Uma atitude de abertura e de consenso é, além disso, reclamada pela eminente dignidade dos bens jurídicos em confronto: de um lado, os interesses fundamentais da liberdade, da transparência e da vitória, que se crê definitiva, sobre a arcana praxis. Portanto, os valores da democratização do saber, que são, simultaneamente, a democratização do próprio poder; do outro lado, porém, e importa enfatizá-lo sem complexos, os valores encabeçados pelo Estado a título de segredo de Estado - valores cuja dignidade eminente não seria legítimo pôr em causa, tanto menos quanto é certo que se trata de valores encabeçados por um Estado de direito democrático.
Não vale a pena, seria uma vitória pirríca, acentuar e defender as excelências de certas pedras de toque do Estado de direito democrático e não curar suficientemente dos seus alicerces.

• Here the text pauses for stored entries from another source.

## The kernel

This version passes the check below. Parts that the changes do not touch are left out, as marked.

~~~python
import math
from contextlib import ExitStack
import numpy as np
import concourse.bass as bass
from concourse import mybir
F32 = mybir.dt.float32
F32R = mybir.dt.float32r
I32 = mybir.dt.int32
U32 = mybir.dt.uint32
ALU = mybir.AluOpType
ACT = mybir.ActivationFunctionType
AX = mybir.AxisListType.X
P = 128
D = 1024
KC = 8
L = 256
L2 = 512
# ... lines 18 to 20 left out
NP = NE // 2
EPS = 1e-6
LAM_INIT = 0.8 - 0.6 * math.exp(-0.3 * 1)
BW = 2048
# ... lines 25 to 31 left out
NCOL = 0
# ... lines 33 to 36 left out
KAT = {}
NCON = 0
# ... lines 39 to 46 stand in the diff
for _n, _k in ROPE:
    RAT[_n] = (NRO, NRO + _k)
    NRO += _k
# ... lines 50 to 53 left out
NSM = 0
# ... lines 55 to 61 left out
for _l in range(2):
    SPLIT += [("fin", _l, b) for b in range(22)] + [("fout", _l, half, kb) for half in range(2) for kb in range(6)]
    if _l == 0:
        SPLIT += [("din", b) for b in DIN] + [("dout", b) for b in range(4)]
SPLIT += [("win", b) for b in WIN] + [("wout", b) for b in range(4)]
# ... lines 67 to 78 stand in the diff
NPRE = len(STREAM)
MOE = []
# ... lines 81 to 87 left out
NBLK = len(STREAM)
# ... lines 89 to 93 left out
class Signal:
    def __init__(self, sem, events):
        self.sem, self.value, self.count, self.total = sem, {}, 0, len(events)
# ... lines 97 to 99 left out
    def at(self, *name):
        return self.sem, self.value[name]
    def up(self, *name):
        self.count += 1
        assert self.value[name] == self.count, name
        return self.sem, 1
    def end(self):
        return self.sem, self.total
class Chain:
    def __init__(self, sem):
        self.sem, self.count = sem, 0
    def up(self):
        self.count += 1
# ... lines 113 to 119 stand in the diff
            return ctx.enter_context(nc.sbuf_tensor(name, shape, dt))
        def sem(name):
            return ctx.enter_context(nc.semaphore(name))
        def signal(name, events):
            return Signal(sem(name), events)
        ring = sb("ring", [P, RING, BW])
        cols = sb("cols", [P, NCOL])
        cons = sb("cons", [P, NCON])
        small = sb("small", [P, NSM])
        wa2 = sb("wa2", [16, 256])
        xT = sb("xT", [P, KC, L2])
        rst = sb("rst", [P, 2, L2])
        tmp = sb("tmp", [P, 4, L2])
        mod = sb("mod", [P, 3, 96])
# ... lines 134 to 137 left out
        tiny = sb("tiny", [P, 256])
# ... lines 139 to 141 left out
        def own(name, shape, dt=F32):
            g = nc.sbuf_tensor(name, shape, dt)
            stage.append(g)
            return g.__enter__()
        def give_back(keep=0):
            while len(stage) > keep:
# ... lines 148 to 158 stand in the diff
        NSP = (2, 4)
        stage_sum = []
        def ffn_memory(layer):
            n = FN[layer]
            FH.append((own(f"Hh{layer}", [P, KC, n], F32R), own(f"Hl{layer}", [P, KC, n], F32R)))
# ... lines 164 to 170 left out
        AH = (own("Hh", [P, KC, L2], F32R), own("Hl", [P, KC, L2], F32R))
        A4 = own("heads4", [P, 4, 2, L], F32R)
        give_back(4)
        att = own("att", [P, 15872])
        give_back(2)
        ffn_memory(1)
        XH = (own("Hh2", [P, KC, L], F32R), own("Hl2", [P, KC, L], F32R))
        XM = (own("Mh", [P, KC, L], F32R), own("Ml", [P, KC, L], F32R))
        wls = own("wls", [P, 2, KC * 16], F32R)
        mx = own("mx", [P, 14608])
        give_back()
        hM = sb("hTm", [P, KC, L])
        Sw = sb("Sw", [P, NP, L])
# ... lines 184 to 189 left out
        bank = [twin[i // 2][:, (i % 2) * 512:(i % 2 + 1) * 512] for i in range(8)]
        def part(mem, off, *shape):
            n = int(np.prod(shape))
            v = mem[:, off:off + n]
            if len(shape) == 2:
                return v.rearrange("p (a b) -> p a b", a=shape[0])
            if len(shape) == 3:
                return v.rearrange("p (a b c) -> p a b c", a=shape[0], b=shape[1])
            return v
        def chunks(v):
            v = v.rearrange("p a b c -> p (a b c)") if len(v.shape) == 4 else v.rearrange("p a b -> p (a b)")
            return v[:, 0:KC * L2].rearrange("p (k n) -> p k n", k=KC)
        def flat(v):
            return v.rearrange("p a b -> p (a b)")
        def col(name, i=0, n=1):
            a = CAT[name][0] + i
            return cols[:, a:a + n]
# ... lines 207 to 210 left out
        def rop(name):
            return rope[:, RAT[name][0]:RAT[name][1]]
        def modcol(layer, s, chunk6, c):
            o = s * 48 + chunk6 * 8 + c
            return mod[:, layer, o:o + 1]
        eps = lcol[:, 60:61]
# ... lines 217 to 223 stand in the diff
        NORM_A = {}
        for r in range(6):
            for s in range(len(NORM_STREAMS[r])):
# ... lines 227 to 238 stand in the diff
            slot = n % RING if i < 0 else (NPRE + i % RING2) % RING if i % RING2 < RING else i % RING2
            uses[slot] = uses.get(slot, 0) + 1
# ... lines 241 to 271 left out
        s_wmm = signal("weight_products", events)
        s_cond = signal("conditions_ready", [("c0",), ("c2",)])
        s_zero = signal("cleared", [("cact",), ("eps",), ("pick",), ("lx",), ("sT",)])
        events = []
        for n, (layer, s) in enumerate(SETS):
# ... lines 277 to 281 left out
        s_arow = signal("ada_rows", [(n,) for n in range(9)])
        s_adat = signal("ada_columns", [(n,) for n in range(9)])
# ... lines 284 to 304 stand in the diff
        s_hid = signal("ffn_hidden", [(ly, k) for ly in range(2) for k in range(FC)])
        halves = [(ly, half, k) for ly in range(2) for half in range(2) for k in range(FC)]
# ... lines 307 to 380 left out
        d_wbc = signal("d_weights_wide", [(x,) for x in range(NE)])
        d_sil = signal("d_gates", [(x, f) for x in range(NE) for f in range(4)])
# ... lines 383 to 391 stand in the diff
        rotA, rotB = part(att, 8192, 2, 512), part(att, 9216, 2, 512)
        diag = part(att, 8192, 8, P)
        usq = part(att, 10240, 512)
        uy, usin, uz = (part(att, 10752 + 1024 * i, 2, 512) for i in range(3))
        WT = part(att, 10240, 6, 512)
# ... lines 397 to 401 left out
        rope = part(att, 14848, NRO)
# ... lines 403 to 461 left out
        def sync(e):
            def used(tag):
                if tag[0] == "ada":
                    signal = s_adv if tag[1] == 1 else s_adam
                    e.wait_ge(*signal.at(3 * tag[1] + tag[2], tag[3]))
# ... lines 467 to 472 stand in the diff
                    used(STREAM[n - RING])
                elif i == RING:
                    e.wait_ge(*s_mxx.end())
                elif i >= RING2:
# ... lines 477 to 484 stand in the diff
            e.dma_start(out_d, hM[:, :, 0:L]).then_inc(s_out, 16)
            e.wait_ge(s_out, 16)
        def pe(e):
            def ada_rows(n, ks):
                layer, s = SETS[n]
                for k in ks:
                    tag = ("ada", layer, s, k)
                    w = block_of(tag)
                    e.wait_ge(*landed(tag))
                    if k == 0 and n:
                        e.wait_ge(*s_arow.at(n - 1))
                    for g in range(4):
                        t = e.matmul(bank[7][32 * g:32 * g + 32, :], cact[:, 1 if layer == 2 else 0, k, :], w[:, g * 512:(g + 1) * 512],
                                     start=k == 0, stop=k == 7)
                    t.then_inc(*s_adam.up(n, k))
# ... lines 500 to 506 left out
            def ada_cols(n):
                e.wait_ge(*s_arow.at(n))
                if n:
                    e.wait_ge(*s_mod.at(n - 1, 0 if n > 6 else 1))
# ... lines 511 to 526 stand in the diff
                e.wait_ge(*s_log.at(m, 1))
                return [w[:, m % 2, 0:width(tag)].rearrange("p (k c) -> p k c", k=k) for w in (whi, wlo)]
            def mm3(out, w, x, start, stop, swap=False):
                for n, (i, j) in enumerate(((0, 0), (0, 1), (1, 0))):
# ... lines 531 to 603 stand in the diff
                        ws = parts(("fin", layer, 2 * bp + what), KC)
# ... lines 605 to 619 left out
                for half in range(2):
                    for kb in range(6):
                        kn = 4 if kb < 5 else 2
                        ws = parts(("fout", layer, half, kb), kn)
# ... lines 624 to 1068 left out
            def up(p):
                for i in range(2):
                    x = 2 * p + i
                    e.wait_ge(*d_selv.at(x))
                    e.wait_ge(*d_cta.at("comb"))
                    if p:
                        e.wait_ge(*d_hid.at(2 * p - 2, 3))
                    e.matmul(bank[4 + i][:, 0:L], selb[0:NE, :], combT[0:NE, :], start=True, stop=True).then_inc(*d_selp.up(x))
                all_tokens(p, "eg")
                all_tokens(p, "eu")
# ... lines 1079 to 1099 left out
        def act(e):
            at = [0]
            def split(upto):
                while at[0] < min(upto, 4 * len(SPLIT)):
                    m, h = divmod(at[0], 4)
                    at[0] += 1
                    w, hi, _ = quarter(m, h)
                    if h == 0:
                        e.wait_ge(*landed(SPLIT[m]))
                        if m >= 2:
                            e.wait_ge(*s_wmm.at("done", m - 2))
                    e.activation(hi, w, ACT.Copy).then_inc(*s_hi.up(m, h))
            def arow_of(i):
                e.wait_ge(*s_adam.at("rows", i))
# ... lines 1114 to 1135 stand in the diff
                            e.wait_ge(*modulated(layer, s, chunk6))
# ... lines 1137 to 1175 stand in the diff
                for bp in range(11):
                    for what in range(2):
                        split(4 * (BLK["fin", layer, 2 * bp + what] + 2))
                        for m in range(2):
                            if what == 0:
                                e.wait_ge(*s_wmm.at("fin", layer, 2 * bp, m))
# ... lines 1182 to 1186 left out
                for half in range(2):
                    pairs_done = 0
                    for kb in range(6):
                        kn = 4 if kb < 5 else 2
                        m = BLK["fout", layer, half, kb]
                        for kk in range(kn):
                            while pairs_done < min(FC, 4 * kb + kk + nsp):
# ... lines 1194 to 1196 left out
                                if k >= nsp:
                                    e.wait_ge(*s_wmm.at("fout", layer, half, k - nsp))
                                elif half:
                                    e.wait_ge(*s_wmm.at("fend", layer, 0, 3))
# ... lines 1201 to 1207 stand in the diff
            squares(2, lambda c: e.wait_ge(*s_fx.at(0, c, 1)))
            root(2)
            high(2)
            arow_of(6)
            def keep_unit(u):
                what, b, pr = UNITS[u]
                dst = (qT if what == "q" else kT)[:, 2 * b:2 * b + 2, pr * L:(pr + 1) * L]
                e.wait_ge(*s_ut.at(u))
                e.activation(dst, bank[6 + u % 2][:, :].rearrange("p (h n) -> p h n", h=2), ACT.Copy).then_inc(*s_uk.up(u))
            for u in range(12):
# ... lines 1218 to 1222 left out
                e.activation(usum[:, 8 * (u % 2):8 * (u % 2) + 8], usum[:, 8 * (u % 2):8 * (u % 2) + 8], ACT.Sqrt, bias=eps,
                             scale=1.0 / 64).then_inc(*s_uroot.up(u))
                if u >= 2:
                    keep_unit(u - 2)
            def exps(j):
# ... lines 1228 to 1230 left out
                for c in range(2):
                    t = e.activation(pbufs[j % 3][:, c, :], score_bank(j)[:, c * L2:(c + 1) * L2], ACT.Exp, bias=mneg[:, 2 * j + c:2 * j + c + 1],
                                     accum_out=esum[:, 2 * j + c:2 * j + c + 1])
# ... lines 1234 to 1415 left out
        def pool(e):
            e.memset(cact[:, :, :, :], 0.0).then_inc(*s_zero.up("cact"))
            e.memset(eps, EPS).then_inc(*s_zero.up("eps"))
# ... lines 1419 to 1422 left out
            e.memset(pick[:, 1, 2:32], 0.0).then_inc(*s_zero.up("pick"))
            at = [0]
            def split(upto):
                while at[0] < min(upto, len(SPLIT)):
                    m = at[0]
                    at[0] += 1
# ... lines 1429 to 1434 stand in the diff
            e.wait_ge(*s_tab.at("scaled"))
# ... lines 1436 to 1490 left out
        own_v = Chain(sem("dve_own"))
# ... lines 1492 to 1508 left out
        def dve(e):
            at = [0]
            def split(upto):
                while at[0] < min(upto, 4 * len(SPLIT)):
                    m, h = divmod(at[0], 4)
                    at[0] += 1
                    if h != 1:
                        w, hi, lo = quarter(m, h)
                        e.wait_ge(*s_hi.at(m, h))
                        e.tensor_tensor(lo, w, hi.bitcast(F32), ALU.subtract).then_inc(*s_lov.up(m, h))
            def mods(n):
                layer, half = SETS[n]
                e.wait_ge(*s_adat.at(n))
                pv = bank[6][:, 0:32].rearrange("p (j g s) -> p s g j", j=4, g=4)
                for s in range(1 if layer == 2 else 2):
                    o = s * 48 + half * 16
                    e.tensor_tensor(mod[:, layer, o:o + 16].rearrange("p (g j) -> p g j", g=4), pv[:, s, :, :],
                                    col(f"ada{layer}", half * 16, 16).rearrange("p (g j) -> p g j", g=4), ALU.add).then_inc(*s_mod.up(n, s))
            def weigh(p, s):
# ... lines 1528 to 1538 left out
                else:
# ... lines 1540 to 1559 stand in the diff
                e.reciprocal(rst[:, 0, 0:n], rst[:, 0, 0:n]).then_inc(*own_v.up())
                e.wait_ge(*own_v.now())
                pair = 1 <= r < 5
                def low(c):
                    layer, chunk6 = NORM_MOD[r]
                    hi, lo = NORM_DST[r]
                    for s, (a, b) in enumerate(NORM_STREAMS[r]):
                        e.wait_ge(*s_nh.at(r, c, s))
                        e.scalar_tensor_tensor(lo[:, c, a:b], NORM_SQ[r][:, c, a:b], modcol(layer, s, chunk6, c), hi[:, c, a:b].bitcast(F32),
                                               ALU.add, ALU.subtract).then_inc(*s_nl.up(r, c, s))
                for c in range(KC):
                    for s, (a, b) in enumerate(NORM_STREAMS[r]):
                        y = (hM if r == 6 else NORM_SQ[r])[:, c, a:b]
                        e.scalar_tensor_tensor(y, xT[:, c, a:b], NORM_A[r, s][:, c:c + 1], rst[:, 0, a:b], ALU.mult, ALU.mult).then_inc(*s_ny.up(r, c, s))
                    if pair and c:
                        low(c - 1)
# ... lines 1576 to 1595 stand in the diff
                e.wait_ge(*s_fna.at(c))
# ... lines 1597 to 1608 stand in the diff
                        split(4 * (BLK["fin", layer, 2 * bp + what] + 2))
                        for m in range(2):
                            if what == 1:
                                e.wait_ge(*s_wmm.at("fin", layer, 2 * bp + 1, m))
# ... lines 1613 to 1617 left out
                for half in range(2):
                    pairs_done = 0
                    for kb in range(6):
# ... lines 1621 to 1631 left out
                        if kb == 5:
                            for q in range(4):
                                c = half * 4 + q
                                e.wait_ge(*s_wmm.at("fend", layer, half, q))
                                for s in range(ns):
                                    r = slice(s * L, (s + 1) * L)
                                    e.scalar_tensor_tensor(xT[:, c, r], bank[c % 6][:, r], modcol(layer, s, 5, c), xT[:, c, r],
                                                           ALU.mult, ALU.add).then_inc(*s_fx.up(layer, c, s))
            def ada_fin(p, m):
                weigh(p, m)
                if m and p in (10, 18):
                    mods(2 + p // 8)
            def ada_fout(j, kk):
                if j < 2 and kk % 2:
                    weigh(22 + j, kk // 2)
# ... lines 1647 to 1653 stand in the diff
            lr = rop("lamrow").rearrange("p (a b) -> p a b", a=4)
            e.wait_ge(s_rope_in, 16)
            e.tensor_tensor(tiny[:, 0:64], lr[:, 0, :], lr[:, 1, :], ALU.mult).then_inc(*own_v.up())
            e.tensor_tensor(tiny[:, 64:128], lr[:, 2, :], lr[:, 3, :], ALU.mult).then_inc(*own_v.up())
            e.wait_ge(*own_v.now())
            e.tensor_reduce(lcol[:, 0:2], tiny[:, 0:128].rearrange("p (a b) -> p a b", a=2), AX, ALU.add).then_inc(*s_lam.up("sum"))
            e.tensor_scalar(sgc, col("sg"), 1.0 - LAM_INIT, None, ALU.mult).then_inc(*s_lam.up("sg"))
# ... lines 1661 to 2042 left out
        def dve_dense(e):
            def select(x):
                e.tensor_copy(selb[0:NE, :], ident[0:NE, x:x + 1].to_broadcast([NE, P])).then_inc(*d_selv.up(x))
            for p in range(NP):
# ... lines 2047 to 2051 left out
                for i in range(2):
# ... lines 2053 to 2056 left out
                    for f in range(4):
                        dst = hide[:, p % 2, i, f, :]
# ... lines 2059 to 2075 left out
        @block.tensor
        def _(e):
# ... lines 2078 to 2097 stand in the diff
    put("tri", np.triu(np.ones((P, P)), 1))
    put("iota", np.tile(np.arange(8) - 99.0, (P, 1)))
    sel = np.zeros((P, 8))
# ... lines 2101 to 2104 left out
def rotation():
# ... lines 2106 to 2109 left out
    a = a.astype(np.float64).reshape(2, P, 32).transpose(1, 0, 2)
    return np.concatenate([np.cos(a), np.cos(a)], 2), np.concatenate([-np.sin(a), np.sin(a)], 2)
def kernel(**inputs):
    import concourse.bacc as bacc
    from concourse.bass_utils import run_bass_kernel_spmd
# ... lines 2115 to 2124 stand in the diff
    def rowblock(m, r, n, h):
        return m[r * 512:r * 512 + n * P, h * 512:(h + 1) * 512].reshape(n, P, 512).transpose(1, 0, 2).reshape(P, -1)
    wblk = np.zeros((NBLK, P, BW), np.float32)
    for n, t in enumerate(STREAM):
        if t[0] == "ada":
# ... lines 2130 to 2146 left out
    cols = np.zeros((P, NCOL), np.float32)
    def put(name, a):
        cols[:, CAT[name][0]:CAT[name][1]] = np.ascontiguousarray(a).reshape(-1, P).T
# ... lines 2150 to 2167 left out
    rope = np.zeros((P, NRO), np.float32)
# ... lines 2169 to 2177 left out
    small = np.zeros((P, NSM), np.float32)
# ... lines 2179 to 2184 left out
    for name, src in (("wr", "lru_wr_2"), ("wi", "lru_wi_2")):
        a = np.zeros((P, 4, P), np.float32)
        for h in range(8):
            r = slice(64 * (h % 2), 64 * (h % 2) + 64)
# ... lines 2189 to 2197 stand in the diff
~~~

Ora, o segredo de Estado pode, se bem entendido, contribuir decisivamente para a preservação do próprio Estado de direito, sem o qual não há liberdade de informação, não há transparência, não há democratização do poder pela via da generalização e da democratização do saber.
Os projectos de lei são, além do mais, bem vindos, porquanto se trata de suprir uma lacuna indesejável na ordem jurídica portuguesa. Na verdade, à parte afloramentos esparsos e fragmentários constantes, entre outros, do artigo 159.º da Constituição, do artigo 343.º do Código Penal e do artigo 137.º do Código de Processo Penal, o nosso direito é relativamente lacunoso e omisso.
É neste espírito, Sr. Presidente e Srs. Deputados, que nos propomos, num primeiro passo, analisar os diferentes projectos em confronto. Para, em primeiro lugar, assinalar este dado que pode passar despercebido ao observador mais desatento: os projectos em causa têm mais em comum do que aquilo que, à primeira vista, possa parecer. E não será por acaso. E que todos eles não terão andado longe no que toca às suas fontes. Todos terão mais ou menos tido o Freedom of Information Act de 1966 dos Estados Unidos da América, a lei de 1968, revista em 1970, de Espanha, a lei de Outubro de 1977, as recomendações do Conselho da Europa, as leis francesas, etc.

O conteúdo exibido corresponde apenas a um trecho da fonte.